6. The apparatus of claim 5, wherein the silence unit has a function of muting the speech portion of the non-human speech segment by directly applying the data to the data table 0.

7. A system for noise reduction in a VoIP conversation, the system comprising at least one processor and a memory;

the memory to store one or more program instructions;

the processor, configured to execute one or more program instructions to perform the method according to one or more of claims 1 to 3.

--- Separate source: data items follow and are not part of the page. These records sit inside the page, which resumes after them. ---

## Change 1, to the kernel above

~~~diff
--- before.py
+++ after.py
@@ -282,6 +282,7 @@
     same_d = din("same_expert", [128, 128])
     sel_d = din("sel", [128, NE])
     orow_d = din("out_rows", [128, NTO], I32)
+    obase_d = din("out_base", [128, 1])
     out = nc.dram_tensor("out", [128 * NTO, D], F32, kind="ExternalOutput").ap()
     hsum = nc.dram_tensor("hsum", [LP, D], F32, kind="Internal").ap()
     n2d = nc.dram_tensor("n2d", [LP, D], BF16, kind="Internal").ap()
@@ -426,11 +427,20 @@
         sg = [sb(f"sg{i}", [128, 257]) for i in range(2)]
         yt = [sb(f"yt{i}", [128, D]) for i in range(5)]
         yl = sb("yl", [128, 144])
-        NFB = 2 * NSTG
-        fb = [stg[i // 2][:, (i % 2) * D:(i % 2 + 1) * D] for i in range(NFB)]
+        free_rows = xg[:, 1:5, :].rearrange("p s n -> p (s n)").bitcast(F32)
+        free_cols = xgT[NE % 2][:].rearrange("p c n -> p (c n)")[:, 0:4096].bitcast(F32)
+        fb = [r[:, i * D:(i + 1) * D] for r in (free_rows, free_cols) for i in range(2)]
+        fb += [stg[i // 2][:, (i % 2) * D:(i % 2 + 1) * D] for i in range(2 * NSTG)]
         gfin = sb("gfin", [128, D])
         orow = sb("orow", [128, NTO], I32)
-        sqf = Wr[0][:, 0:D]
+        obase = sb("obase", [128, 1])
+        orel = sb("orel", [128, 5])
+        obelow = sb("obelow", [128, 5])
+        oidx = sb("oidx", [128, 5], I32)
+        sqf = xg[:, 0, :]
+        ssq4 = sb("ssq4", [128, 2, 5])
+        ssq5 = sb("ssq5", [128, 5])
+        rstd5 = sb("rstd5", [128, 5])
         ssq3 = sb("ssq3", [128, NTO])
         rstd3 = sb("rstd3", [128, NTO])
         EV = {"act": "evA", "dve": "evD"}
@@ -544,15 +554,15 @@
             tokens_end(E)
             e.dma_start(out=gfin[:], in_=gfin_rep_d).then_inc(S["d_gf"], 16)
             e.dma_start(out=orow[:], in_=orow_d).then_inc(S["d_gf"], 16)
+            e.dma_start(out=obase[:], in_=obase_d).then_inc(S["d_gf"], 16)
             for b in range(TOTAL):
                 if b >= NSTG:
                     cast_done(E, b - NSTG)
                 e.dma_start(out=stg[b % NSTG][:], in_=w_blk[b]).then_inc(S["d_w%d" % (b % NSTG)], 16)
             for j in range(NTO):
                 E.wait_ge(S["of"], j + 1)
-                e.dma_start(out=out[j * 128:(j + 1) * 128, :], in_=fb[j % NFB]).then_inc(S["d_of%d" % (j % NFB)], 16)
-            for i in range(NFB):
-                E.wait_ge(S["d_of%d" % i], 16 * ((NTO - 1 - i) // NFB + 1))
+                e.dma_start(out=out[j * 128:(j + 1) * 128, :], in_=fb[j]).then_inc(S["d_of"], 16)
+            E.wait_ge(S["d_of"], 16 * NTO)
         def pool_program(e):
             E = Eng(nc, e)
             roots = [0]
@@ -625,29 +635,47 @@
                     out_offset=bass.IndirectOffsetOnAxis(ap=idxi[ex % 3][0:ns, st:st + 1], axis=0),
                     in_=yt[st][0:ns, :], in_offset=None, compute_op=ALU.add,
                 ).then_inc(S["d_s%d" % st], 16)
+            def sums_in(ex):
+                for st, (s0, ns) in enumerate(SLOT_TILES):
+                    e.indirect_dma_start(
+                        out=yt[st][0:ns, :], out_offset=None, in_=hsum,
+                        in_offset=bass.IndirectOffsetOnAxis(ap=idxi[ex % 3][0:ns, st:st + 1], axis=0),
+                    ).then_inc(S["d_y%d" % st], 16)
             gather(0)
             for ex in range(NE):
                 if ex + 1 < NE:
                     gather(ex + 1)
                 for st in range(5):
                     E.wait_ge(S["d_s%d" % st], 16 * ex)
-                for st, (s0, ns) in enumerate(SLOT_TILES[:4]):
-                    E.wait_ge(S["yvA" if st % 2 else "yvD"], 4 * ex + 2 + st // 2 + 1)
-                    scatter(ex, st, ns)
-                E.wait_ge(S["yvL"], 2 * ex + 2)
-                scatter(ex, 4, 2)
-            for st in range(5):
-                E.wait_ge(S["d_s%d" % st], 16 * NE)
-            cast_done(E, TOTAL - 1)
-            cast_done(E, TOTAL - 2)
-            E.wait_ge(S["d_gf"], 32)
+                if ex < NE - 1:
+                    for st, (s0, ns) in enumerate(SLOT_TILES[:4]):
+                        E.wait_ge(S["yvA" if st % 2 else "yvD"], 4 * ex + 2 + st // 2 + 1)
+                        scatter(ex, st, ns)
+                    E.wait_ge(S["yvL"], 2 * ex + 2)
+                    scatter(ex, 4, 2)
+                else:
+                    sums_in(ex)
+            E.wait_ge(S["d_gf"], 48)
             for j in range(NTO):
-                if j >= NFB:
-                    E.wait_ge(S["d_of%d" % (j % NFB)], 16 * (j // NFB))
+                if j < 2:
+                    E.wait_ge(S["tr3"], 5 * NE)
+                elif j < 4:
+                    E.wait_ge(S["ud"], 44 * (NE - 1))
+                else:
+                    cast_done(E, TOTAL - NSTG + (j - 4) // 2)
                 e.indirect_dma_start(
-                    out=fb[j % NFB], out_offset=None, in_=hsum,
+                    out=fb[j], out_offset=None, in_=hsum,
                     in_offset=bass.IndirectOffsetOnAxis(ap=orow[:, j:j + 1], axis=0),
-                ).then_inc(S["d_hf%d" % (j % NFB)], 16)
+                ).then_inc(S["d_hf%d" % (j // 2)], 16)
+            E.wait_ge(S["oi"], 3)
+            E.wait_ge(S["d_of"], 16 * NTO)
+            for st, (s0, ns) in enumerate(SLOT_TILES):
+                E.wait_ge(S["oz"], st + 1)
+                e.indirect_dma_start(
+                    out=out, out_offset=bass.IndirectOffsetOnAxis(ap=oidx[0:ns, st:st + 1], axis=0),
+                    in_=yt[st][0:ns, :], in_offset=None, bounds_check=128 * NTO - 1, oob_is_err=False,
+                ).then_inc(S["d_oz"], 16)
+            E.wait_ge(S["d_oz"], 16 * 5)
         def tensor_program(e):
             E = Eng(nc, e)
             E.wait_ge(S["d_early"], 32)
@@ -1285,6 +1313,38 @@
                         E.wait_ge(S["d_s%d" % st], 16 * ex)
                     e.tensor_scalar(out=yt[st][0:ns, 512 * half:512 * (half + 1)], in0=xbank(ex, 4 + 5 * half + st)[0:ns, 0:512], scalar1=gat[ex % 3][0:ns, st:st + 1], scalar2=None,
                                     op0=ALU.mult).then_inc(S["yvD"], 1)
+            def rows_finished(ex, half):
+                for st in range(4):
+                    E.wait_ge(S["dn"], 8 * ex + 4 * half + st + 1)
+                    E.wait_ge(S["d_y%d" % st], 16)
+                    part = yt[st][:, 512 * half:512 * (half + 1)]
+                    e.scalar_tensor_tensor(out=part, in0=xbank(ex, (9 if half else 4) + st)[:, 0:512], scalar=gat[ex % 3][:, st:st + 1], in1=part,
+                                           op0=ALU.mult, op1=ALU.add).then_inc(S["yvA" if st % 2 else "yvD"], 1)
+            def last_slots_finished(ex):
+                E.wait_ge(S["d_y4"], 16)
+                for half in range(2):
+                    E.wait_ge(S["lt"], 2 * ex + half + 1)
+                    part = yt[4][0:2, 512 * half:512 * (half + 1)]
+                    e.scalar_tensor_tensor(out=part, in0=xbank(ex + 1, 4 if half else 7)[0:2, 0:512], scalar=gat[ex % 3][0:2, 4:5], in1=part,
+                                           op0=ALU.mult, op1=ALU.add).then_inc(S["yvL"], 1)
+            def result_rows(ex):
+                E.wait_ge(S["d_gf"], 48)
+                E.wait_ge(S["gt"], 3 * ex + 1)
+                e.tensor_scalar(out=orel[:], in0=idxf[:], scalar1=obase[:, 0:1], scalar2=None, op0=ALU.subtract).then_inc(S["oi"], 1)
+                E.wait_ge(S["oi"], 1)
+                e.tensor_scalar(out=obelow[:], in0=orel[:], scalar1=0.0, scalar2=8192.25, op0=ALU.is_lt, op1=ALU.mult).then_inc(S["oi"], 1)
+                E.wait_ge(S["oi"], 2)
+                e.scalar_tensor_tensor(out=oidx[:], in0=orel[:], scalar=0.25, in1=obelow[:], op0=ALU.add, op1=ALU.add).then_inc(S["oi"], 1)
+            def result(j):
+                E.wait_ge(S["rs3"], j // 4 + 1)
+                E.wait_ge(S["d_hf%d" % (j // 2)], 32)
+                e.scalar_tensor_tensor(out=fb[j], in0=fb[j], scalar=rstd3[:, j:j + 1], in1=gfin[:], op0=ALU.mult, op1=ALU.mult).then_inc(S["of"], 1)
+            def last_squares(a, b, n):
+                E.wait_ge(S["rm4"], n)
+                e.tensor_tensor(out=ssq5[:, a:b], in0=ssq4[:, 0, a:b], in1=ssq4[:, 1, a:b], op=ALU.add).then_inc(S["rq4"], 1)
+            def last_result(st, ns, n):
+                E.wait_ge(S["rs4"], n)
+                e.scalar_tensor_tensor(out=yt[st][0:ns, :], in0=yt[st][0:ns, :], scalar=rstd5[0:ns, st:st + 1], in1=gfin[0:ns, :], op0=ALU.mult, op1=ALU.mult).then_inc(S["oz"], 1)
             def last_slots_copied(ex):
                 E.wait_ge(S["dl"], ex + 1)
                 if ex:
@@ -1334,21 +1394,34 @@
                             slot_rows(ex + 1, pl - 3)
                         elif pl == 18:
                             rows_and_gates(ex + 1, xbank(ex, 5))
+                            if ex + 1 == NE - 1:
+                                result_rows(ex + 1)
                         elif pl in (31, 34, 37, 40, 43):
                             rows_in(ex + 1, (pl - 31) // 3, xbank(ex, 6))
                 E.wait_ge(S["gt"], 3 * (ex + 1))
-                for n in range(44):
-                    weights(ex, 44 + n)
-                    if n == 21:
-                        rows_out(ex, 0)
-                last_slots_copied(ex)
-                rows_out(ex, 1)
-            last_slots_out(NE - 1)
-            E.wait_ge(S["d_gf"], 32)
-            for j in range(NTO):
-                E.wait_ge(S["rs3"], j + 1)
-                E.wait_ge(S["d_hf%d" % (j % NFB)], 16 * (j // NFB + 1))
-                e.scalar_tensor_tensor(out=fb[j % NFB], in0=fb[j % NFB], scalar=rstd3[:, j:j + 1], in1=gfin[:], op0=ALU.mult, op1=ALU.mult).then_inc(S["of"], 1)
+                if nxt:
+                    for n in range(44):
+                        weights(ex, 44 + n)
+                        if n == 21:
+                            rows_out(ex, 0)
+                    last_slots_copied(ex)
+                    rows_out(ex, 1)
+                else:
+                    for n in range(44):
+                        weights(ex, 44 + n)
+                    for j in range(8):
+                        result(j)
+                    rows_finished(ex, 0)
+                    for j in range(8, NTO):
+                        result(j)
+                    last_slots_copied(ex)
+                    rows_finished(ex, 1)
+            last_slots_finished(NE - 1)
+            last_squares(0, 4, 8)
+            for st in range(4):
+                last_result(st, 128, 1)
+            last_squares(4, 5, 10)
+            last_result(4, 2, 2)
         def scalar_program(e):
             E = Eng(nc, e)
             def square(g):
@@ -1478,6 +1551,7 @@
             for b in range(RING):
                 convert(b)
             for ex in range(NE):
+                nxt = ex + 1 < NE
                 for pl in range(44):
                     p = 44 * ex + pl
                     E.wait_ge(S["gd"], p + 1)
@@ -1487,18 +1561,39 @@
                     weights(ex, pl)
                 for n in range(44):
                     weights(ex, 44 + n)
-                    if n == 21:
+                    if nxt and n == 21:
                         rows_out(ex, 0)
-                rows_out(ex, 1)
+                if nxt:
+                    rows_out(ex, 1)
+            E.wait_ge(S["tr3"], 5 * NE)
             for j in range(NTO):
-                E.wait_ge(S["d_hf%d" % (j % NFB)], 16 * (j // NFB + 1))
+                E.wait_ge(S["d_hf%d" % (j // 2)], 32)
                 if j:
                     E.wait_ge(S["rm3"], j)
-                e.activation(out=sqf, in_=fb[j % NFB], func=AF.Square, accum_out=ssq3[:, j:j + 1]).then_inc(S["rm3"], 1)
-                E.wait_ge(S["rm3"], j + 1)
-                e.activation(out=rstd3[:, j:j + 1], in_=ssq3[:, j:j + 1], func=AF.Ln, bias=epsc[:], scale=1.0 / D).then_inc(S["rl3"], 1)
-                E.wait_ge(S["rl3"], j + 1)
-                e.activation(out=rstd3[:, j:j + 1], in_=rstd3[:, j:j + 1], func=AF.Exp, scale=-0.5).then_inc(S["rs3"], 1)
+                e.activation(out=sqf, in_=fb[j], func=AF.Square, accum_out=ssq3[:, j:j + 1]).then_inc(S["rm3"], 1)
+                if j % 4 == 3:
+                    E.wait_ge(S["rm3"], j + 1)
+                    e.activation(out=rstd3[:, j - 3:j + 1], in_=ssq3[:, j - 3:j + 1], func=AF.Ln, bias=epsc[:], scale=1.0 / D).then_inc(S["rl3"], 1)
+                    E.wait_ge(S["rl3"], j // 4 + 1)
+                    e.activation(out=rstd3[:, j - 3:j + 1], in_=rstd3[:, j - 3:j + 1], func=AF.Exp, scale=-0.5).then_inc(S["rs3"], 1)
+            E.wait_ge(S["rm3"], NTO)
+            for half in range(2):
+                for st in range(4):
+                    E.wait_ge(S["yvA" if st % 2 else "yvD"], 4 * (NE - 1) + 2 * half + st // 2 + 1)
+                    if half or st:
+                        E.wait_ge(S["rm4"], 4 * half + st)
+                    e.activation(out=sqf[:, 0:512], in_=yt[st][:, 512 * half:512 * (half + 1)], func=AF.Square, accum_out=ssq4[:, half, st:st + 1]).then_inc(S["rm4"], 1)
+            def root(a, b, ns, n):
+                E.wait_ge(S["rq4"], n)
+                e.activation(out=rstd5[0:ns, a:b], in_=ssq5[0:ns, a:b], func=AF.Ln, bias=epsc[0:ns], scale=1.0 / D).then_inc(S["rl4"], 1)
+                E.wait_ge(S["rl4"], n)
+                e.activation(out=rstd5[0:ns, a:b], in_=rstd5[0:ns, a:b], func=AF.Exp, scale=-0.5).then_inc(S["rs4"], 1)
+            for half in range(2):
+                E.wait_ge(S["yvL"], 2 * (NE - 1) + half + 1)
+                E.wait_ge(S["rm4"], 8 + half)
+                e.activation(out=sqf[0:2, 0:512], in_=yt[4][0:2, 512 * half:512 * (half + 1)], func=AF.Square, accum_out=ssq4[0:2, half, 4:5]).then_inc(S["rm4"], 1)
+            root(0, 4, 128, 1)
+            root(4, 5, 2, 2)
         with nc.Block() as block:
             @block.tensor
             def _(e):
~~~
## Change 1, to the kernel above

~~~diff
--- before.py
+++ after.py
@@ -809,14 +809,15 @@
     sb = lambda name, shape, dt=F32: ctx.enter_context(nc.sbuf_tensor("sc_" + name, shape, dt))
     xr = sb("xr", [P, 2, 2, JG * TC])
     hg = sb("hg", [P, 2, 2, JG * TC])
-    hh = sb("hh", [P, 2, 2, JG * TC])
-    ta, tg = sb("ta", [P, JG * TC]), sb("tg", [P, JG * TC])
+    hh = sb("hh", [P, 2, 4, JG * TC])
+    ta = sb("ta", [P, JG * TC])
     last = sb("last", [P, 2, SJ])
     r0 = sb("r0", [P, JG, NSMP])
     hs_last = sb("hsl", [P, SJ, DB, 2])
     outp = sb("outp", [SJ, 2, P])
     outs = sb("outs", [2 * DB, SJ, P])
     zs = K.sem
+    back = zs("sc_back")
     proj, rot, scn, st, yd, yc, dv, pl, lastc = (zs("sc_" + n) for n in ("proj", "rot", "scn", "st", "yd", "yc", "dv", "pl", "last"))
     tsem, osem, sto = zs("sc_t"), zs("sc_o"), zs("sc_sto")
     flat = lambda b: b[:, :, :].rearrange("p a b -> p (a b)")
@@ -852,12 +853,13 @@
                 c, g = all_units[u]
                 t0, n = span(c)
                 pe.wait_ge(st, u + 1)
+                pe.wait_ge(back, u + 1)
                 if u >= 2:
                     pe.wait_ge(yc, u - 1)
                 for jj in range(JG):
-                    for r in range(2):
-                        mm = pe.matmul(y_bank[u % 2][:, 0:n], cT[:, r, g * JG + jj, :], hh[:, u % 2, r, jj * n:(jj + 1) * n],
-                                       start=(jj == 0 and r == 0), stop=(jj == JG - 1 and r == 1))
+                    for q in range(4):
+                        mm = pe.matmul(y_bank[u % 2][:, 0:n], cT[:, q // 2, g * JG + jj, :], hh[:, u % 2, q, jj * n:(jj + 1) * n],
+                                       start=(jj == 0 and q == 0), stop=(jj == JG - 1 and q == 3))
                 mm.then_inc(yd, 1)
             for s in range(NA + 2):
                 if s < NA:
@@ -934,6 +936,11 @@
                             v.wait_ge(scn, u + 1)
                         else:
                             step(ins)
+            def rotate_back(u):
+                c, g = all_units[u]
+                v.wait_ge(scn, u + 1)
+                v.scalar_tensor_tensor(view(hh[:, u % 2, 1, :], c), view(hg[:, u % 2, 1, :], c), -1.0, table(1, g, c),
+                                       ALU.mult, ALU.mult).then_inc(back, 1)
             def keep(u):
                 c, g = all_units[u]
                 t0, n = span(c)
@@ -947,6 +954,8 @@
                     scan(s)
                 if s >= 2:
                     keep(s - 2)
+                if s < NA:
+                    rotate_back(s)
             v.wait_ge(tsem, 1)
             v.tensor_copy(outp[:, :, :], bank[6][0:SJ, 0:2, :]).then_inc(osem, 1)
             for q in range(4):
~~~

8. A chip, characterized in that it is coupled to a memory in a system such that it, when run, invokes program instructions stored in said memory, implementing the method according to one or more of claims 1 to 3.

9. A computer-readable storage medium, characterized in that the computer-readable storage medium comprises one or more program instructions that are executable by the system of claim 7 to implement the method of one or more of claims 1 to 3.